Choose carefully to facilitate big rewards


With a rising awareness of personalized medicine, growing immunotherapies, and the incidence of cancer and other diseases in the population, there is a need for earlier diagnosis and more personalized treatment options. Companion diagnostics are critical to address this need and drug–diagnostics co-development models offer the best solution to obtain such diagnostics. Greater collaborations among all stake holders in defining and establishing CDx models for a variety of diseases could facilitate the regulatory approval of drug–diagnostics towards faster access to more efficient therapies for patients.

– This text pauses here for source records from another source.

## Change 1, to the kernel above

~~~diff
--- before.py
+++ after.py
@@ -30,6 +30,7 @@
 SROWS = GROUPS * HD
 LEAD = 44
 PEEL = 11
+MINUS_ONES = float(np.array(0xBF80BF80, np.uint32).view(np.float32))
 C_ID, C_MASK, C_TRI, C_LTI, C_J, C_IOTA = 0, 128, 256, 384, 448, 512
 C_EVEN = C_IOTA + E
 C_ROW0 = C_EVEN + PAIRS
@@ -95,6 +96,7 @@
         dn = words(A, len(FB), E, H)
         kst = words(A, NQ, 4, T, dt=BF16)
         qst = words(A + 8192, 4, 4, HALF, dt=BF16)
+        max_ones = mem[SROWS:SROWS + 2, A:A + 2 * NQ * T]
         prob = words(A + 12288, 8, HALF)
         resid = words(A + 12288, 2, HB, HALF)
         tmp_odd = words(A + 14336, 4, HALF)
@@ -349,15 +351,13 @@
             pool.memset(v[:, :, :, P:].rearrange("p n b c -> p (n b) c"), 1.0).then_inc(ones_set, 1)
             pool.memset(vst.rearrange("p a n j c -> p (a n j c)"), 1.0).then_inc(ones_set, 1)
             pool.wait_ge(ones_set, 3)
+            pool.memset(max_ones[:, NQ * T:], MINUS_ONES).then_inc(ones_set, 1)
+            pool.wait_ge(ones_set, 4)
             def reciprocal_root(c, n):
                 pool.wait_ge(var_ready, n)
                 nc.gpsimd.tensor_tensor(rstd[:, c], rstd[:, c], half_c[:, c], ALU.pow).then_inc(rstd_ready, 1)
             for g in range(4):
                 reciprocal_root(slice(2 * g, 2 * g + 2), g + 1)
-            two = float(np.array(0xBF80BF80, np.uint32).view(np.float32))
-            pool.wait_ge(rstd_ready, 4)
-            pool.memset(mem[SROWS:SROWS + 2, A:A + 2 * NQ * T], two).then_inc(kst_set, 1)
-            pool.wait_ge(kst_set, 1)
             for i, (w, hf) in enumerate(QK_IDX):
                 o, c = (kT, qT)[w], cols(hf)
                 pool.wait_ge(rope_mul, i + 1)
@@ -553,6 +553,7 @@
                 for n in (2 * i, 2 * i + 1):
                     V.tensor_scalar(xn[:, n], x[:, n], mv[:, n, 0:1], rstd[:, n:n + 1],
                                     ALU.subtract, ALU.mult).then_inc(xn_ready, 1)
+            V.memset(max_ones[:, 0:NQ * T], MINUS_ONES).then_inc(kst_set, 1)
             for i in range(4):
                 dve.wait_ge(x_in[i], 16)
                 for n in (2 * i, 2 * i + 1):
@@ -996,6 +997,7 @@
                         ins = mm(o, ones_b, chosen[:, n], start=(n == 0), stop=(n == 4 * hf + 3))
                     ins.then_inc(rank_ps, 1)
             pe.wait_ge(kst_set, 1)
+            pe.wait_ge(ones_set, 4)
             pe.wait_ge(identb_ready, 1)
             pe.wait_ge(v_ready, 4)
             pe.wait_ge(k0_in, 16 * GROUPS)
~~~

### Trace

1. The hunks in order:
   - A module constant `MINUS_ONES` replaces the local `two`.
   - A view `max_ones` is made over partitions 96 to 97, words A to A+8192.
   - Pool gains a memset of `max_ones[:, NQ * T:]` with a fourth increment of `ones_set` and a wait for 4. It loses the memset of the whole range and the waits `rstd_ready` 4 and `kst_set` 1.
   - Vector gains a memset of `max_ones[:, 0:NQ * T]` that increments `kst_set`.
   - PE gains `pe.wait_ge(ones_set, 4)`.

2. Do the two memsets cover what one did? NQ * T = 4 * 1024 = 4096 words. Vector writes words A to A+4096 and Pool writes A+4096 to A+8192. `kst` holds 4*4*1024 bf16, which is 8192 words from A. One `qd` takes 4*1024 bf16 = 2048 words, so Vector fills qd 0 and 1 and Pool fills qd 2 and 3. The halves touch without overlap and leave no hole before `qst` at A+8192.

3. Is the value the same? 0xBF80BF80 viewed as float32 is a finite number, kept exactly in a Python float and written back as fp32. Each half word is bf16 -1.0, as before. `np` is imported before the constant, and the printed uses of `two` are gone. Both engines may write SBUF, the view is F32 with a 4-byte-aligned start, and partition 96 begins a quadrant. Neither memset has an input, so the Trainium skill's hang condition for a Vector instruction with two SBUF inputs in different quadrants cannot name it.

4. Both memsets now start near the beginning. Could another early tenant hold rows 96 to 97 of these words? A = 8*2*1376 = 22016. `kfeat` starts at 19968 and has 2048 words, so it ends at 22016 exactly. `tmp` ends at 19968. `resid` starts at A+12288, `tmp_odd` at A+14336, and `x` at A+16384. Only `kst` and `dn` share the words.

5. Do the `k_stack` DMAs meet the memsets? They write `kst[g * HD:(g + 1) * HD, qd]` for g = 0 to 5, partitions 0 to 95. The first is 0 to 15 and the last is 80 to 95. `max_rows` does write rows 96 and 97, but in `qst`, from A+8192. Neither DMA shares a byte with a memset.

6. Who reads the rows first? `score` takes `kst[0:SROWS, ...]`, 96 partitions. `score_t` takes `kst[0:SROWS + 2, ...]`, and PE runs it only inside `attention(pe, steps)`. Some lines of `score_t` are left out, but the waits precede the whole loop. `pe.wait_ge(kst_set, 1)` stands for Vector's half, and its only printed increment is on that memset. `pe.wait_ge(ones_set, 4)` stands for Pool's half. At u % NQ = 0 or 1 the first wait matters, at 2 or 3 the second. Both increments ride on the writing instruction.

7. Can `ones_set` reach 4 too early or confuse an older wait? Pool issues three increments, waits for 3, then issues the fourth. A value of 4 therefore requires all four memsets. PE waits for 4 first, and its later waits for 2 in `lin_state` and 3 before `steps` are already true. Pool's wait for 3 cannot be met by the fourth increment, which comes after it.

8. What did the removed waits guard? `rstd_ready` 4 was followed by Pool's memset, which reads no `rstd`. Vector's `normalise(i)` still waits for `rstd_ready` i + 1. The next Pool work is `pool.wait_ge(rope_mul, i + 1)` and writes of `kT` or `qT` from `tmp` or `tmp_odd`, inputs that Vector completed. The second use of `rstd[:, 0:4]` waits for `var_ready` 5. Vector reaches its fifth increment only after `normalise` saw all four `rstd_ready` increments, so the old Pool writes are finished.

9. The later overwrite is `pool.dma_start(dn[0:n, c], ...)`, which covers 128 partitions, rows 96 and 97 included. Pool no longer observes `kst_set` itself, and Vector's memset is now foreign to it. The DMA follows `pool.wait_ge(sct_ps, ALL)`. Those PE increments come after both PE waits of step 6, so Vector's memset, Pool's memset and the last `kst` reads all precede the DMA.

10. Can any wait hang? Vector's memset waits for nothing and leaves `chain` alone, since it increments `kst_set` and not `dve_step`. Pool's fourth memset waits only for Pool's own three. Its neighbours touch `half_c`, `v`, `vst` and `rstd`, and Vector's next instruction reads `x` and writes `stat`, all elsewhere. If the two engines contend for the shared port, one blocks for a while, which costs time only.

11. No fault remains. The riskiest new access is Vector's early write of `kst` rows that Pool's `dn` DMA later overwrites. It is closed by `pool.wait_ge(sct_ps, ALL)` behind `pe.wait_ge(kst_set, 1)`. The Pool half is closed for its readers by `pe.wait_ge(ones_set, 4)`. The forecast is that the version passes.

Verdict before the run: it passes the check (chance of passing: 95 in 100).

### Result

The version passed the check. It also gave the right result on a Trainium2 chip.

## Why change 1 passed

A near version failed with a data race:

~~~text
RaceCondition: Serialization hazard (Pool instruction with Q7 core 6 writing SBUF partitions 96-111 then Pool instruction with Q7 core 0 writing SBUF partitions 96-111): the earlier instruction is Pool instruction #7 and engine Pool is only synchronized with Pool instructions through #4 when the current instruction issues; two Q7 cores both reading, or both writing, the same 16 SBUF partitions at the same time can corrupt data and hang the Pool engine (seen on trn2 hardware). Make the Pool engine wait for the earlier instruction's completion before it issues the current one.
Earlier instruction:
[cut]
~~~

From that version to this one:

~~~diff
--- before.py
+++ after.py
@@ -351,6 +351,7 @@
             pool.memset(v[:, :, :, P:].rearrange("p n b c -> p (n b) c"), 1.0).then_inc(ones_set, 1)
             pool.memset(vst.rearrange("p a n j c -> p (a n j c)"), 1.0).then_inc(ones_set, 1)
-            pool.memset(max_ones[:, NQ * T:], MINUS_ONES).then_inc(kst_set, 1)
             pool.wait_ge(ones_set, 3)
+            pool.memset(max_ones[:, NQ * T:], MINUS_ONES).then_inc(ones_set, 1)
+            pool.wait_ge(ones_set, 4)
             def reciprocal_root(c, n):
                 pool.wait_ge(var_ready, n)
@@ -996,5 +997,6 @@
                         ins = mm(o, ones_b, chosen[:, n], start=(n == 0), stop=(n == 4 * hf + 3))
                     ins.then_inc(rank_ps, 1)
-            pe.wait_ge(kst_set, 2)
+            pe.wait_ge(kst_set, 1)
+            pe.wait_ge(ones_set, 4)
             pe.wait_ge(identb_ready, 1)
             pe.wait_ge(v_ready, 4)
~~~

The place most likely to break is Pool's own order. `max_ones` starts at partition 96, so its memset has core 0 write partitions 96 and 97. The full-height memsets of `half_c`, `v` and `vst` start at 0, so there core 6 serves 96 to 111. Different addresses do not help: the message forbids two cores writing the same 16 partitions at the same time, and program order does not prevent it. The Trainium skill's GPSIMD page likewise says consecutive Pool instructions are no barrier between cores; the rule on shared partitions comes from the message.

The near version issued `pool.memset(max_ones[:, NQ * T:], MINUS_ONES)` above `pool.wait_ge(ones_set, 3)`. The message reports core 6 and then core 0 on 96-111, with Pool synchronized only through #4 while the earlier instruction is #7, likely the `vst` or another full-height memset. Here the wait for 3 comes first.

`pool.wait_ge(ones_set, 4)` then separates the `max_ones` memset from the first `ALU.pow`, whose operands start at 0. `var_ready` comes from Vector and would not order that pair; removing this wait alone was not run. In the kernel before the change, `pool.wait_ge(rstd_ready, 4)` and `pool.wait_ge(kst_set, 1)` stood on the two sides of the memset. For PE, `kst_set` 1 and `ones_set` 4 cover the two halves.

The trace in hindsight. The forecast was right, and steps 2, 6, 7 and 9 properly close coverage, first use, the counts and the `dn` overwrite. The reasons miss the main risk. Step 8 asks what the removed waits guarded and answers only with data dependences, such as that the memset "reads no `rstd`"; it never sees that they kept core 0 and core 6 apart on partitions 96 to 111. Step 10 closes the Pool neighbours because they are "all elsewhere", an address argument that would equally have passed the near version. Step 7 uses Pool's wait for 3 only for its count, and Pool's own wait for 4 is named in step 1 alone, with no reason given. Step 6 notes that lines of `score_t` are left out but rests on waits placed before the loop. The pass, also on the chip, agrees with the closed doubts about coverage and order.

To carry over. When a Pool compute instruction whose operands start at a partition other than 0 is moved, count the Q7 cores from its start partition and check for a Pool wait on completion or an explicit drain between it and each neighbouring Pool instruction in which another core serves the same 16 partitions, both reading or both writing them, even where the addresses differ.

Drug–diagnostics co-development brings together bio-pharmaceutical and diagnostics companies. Based on recent co-development cases, early planning and real-time execution of the co-development process seem to be the key to success. However, selecting the right diagnostics partner for the co-development process is the most critical. Various factors influence the choice of correct partner -- technology heritage, experience with regulatory submissions, global distribution channels, GMP capabilities, supply chain, prioritization in the pipeline, post-launch support and interest for co-development and its timelines. By identifying the right partners and mutual agreement on a co-development model, an effective drug and its companion diagnostic can be offered to patients in less time than the conventional routes at more affordable prices.

References

1. US Food and Drug Administration. Drug–diagnostic Co-Development Concept Paper. Food and Drug Administration website. (2005).
2. Moore, MW. et al. Challenges in the codevelopment of companion diagnostics. Personalized Medicine. 2012; 9(5):485-496.

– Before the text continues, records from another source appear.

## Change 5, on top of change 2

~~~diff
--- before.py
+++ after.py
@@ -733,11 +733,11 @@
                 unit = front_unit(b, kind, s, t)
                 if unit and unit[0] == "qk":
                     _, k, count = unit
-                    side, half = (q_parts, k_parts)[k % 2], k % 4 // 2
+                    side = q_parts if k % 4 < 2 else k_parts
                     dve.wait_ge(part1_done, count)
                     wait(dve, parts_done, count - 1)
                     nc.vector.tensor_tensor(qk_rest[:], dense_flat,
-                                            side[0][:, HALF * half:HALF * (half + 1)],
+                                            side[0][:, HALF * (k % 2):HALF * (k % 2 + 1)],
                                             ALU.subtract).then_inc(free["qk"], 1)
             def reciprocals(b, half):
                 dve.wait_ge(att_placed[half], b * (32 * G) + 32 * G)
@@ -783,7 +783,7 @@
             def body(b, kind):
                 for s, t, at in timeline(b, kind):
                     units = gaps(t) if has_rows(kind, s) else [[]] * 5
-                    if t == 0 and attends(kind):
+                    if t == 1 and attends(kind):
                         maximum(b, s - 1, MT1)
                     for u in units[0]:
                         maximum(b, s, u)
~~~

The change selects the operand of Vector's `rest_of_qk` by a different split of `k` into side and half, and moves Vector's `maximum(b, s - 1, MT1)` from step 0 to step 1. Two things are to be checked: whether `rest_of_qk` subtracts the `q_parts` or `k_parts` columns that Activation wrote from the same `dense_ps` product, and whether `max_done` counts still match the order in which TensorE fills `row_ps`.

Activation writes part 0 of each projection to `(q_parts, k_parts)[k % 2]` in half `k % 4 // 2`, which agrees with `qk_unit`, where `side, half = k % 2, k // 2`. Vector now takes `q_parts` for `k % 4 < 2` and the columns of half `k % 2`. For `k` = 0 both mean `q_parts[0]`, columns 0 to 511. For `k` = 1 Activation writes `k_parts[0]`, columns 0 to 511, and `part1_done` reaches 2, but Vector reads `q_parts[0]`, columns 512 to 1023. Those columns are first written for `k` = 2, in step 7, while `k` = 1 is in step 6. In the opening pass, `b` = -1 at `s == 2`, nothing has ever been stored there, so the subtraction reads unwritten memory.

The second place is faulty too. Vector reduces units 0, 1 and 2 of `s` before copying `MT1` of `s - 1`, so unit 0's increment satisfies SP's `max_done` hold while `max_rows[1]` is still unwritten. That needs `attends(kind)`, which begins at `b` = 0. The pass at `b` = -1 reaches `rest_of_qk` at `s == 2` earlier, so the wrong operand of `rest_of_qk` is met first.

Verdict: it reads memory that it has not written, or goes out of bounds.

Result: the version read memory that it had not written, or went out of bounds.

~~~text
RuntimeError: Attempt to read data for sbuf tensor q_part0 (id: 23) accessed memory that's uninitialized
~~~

3. Lerner, HJ. et al. Phase II study of tamoxifen: report of 74 patients with stage IV breast cancer. Cancer Treatment Reports. 1976; 60:1431-5.

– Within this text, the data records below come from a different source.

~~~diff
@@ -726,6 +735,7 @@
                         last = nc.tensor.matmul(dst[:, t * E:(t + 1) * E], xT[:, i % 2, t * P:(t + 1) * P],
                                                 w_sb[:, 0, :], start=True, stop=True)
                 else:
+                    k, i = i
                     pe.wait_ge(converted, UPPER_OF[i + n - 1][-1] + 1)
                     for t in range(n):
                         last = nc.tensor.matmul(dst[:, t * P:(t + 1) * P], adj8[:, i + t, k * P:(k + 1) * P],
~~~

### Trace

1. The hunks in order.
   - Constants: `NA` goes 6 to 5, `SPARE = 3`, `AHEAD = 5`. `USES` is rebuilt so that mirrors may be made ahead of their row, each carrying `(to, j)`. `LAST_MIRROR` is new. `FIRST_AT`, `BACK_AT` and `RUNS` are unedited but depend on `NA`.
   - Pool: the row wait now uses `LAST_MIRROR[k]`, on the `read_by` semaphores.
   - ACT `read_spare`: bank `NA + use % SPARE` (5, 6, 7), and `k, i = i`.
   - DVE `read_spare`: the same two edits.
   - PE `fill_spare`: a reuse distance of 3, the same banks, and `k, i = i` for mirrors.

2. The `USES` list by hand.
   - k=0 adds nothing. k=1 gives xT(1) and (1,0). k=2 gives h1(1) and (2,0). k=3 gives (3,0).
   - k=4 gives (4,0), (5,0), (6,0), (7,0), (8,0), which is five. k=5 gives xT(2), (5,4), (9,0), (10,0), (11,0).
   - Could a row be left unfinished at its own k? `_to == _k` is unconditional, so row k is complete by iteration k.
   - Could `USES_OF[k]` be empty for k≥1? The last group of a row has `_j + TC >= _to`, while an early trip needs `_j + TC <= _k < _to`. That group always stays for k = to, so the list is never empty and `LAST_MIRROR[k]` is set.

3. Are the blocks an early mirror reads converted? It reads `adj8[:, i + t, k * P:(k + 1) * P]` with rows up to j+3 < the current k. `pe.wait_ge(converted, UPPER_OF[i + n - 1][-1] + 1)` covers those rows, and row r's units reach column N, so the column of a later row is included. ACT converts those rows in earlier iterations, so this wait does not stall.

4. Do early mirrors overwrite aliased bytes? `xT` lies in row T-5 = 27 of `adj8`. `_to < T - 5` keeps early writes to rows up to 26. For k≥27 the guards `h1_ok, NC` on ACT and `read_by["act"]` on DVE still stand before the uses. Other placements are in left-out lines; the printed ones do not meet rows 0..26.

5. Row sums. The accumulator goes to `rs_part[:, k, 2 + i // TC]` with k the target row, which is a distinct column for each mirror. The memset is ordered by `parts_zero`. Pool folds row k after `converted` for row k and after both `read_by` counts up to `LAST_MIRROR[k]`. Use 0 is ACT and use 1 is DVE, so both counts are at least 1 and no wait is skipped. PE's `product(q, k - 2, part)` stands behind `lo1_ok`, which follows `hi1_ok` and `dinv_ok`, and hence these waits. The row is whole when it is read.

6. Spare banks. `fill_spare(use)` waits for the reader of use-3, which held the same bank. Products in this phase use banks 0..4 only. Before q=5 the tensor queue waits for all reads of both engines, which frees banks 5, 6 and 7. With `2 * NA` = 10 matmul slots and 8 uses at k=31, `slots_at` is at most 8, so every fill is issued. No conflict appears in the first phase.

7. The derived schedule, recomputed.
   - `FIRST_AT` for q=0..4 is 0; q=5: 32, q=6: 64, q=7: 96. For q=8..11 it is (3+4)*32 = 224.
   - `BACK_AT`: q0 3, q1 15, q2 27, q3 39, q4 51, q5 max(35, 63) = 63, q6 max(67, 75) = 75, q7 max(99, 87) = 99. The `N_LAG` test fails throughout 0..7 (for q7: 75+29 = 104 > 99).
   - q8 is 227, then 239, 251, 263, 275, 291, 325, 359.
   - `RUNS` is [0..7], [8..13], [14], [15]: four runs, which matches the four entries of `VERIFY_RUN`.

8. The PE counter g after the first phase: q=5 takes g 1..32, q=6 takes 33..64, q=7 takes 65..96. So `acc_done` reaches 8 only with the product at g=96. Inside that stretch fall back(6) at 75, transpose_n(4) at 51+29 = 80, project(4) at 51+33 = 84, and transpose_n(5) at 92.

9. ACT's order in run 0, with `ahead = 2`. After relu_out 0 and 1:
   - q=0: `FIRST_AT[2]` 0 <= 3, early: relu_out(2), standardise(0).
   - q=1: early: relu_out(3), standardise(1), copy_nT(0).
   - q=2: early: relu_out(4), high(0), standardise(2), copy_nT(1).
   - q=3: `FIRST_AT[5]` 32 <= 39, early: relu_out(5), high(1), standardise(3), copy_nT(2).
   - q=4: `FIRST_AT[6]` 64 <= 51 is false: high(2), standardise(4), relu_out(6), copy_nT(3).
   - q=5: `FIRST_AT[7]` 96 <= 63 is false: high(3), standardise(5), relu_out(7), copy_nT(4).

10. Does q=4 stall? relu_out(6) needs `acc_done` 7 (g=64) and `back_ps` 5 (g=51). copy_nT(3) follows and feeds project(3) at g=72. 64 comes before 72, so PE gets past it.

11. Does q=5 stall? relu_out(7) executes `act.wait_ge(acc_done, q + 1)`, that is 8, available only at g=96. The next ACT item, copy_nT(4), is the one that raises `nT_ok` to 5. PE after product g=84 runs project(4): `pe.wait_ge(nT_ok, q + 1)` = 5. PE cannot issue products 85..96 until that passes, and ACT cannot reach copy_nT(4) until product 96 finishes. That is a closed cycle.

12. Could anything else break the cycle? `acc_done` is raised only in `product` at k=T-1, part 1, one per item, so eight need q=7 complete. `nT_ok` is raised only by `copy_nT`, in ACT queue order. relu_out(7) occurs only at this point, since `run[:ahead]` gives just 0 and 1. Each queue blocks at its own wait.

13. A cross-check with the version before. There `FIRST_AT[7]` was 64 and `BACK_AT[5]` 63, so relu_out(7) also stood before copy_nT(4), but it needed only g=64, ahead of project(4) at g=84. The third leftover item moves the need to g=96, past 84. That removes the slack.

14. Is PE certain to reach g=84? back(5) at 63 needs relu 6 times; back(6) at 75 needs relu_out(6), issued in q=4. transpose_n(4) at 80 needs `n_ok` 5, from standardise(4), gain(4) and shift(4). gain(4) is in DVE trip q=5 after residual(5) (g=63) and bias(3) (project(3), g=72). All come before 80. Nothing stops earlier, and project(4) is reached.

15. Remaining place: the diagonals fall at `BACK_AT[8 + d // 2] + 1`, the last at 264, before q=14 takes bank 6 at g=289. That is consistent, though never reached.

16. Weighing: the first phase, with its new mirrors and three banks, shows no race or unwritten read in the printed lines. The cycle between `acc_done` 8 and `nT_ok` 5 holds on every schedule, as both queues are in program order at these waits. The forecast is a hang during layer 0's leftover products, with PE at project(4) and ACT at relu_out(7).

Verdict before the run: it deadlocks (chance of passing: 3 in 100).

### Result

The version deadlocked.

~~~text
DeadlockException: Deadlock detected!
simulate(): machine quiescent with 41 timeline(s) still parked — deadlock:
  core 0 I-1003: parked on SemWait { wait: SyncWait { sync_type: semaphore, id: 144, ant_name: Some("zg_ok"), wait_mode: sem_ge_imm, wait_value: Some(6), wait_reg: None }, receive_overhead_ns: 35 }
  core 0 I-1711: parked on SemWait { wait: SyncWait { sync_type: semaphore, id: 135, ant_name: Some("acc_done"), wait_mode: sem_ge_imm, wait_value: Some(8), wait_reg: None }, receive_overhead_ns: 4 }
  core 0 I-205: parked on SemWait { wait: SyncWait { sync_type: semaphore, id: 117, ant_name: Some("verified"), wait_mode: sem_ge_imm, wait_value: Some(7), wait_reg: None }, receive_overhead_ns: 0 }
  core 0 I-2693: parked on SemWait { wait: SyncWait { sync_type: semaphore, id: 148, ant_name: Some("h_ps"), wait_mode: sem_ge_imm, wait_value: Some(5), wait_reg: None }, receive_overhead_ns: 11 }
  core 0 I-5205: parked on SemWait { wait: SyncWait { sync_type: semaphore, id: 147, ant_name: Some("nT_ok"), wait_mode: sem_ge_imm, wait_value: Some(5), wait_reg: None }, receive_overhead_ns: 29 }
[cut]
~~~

4. Falconi, A., et al. Clinical trial risk reduction in non-small cell lung cancer though the use of biomarkers and receptor-targeted therapies. Journal of Clinical Oncology. 2013; 31:8040
5. Olsen, D., & Jørgensen, JT. Companion diagnostics for targeted cancer drugs - clinical and regulatory aspects. Frontiers in Oncology. 2014; 4,105.
6. Gremel, G., et al. In situ Protein Detection for Companion Diagnostics. Frontiers in Oncology. 2013; 31,3:271. 
7. Jørgensen, J.T. & Hersom, M. Companion diagnostics—a tool to improve pharmacotherapy. Annals of Translational Medicine, 2016; 4(24): 482.